You can divide each row by it's sum like this:

>>> row_start_stop = np.lib.stride_tricks.as_strided(counts.indptr, 
                                                     shape=(counts.shape[0], 2),
                                                     strides=2*counts.indptr.strides)
>>> for start, stop in row_start_stop:   
...    row = counts.data[start:stop]
...    row /= row.sum()
>>> counts.todense()
matrix([[ 0.33333333,  0.        ,  0.66666667],
        [ 0.        ,  0.        ,  1.        ],
        [ 0.26666667,  0.33333333,  0.4       ]])

Answer 2

Edit

@MSeifert answer is much more efficient, and that should be the proper way of doing. I think writing counts[i, :] implies some column slicing is done which I didn't realize. The documentation explicitly says those are really inefficient operations on csr_matrix. Way have indeed a good example of that.

Answer

The doc says row slicing is efficient, I think you should do

for i in range(counts.shape[0]):
    counts[i,:] /= counts[i,:].sum()

This way you edit your matrix in place, it stays sparse and you don't have to use vstack. I'm not sure it is the most efficient operation, but at least you should not have memory issues, and there is no slow down effect as the rows are being computed:

import time()
s = time.time()
for i in range(counts.shape[0]):
    counts[i, :] /= (counts[i, :].sum() + 1)
    if i % 1000 == 0:
        e = time.time()
        if i > 0:
            print i, e-s
        s = time.time()

Performances:

1000 6.00199794769 2000 6.02894091606 3000 7.44459486008 4000 7.10011601448 5000 6.16998195648 6000 7.79510307312 7000 7.00139117241 8000 7.37821507454 9000 7.28075814247 ...
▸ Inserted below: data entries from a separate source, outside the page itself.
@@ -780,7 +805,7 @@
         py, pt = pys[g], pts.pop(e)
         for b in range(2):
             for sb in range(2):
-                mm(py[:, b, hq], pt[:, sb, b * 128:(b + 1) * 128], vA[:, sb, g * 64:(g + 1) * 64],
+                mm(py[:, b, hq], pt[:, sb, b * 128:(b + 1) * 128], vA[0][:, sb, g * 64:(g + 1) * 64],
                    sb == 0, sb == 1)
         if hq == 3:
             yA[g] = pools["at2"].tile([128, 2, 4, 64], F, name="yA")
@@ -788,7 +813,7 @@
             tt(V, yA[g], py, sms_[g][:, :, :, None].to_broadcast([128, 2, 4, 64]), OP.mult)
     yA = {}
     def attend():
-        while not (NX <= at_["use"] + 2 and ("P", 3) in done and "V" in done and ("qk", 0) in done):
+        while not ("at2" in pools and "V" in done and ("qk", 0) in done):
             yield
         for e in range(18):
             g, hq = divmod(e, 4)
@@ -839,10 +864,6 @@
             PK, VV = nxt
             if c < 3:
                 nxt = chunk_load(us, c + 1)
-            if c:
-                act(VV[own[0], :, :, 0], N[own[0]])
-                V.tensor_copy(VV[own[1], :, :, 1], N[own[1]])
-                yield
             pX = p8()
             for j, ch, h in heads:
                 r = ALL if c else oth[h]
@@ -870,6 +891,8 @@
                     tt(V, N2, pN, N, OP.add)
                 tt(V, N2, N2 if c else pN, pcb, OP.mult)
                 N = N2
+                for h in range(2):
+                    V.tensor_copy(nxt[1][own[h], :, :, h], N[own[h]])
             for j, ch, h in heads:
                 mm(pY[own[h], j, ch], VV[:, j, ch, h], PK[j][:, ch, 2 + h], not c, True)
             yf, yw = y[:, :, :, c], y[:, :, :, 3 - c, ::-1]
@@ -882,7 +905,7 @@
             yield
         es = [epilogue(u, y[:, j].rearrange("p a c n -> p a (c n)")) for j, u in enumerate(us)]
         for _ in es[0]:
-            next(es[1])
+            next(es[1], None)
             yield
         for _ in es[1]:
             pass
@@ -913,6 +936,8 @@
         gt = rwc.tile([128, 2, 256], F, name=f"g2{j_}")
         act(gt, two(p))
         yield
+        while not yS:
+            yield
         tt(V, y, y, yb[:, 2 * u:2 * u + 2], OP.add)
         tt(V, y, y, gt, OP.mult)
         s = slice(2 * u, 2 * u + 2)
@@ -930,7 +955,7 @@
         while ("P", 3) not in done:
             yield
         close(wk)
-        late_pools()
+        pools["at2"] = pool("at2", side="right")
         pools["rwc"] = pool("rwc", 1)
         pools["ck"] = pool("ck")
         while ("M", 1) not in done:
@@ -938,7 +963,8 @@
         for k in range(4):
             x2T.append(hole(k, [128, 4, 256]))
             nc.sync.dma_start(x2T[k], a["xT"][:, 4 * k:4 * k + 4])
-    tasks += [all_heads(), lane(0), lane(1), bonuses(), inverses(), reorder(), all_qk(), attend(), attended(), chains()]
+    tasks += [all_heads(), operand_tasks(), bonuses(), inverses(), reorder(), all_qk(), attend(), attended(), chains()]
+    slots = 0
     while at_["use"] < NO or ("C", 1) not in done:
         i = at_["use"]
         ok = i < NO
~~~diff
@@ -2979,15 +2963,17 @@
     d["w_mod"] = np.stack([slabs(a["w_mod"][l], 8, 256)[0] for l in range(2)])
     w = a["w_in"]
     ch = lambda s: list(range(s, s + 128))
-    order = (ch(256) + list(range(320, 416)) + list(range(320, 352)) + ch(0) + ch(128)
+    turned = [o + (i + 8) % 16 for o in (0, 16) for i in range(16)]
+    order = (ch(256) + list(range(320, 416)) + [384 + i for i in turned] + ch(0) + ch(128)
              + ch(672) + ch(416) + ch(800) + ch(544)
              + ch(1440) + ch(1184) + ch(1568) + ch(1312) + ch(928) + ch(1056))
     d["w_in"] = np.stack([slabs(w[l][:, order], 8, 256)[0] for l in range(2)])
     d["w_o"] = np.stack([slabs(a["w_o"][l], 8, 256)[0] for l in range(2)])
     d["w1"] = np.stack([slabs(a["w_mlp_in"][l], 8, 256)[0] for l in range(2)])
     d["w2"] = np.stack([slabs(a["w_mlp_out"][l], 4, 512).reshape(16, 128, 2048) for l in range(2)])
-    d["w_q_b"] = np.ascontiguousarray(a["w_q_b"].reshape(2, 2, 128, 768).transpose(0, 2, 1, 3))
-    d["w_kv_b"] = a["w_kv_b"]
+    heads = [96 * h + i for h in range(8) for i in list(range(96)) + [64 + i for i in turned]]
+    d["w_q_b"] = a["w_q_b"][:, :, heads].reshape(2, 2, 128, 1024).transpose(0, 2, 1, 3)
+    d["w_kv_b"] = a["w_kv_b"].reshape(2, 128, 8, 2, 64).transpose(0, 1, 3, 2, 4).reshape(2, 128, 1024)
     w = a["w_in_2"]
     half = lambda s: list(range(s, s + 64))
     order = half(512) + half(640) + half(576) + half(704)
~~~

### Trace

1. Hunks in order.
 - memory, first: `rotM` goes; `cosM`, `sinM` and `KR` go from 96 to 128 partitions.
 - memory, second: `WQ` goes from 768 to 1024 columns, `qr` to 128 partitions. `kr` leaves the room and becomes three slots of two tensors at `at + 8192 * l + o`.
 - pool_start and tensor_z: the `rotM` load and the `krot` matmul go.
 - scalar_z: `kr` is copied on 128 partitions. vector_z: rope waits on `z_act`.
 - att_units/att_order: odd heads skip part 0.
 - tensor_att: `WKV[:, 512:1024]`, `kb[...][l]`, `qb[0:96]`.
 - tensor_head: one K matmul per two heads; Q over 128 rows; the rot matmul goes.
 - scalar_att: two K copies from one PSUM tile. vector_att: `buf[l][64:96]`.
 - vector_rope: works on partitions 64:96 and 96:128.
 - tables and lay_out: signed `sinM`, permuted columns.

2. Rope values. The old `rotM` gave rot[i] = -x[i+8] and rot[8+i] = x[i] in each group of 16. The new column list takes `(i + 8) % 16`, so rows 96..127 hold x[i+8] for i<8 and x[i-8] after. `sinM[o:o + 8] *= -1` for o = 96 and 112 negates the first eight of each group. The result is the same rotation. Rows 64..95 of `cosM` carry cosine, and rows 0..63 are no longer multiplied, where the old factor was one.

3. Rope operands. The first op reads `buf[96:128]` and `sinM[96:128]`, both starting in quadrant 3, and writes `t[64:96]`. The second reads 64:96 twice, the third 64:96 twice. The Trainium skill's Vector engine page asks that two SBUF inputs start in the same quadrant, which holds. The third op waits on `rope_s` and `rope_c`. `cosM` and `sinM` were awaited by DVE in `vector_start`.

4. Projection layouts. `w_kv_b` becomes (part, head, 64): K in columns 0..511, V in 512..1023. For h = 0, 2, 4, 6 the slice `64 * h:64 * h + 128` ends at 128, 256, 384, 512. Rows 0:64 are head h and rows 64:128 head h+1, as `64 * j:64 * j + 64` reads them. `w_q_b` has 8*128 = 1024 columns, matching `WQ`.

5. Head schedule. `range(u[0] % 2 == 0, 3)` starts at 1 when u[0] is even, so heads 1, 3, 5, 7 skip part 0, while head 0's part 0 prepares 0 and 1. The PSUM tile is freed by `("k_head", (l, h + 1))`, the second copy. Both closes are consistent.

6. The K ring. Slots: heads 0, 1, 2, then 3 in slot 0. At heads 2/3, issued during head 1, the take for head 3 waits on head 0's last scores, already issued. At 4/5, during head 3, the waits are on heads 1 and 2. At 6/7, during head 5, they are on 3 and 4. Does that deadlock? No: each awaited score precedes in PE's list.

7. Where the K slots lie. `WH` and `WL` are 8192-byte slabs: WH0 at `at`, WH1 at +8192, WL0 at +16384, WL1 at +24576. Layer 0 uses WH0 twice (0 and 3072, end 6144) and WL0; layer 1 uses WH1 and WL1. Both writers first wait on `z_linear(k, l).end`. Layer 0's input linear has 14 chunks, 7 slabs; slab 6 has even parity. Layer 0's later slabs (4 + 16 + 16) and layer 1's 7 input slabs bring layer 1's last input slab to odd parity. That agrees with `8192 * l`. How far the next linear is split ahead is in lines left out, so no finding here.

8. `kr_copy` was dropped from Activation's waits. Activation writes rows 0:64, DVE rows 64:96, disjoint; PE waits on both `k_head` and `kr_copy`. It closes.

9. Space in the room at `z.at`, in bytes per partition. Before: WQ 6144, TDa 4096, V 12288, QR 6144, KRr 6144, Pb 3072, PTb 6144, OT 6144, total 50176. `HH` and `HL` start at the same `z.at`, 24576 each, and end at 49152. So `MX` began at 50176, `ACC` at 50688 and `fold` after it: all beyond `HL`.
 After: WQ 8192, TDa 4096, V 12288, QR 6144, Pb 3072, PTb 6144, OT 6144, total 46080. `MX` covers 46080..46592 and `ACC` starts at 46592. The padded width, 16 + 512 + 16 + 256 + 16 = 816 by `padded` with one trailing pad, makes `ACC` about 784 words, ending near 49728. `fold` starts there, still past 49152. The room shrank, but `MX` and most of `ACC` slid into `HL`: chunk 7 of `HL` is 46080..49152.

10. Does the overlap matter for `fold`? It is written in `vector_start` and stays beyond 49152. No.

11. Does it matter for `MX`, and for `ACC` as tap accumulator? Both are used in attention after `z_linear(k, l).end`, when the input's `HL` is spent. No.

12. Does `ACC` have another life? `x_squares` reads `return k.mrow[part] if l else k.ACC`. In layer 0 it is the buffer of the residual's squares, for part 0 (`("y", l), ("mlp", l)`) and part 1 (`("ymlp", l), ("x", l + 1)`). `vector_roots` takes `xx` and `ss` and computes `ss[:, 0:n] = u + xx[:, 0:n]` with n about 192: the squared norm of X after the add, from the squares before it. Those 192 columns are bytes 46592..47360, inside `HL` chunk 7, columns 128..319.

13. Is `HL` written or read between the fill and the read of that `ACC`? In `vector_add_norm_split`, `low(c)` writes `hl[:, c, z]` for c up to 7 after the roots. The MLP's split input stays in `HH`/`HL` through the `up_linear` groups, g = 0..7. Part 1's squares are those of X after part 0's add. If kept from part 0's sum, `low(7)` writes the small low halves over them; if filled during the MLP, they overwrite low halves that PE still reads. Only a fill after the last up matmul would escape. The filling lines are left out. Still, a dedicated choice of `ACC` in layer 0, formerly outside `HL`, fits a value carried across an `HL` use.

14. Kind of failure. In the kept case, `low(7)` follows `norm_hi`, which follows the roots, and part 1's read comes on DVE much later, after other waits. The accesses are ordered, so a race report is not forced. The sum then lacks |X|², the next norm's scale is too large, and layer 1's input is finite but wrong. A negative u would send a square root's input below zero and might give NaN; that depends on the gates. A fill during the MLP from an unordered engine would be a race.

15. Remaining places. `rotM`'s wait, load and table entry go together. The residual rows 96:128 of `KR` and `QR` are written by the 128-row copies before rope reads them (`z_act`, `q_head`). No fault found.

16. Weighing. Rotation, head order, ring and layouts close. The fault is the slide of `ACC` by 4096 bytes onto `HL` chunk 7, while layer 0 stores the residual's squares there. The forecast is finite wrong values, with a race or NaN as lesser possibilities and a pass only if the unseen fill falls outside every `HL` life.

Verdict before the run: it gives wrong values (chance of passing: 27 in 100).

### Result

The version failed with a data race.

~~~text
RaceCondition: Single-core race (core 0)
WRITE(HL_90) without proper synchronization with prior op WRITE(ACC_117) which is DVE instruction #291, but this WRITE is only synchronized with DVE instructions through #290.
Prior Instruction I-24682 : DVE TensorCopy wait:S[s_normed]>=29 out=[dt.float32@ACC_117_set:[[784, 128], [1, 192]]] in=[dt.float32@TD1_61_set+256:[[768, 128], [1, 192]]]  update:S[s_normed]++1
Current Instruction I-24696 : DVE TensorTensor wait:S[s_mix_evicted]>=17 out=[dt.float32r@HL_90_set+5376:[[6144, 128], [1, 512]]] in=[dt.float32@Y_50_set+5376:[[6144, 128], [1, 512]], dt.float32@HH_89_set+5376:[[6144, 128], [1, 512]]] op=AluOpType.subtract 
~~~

Performances for MSeifert's answer:

row_start_stop = np.lib.stride_tricks.as_strided(counts.indptr, shape=(counts.shape[0], 2),
                                                 strides=2*counts.indptr.strides)
for i, (start, stop) in enumerate(row_start_stop):
    row = counts.data[start:stop]
    row /= row.sum()
    if i % 1000 == 0:
        e = time.time()
        if i > 0:
            print i,e-s
        s = time.time()

1000 0.00735783576965 2000 0.0108380317688 3000 0.0102109909058 4000 0.0131571292877 5000 0.00670218467712 6000 0.00608897209167 7000 0.00663685798645 8000 0.0164499282837 9000 0.0061981678009 ... As to why using vstack is slow, @MSeifert answer is great.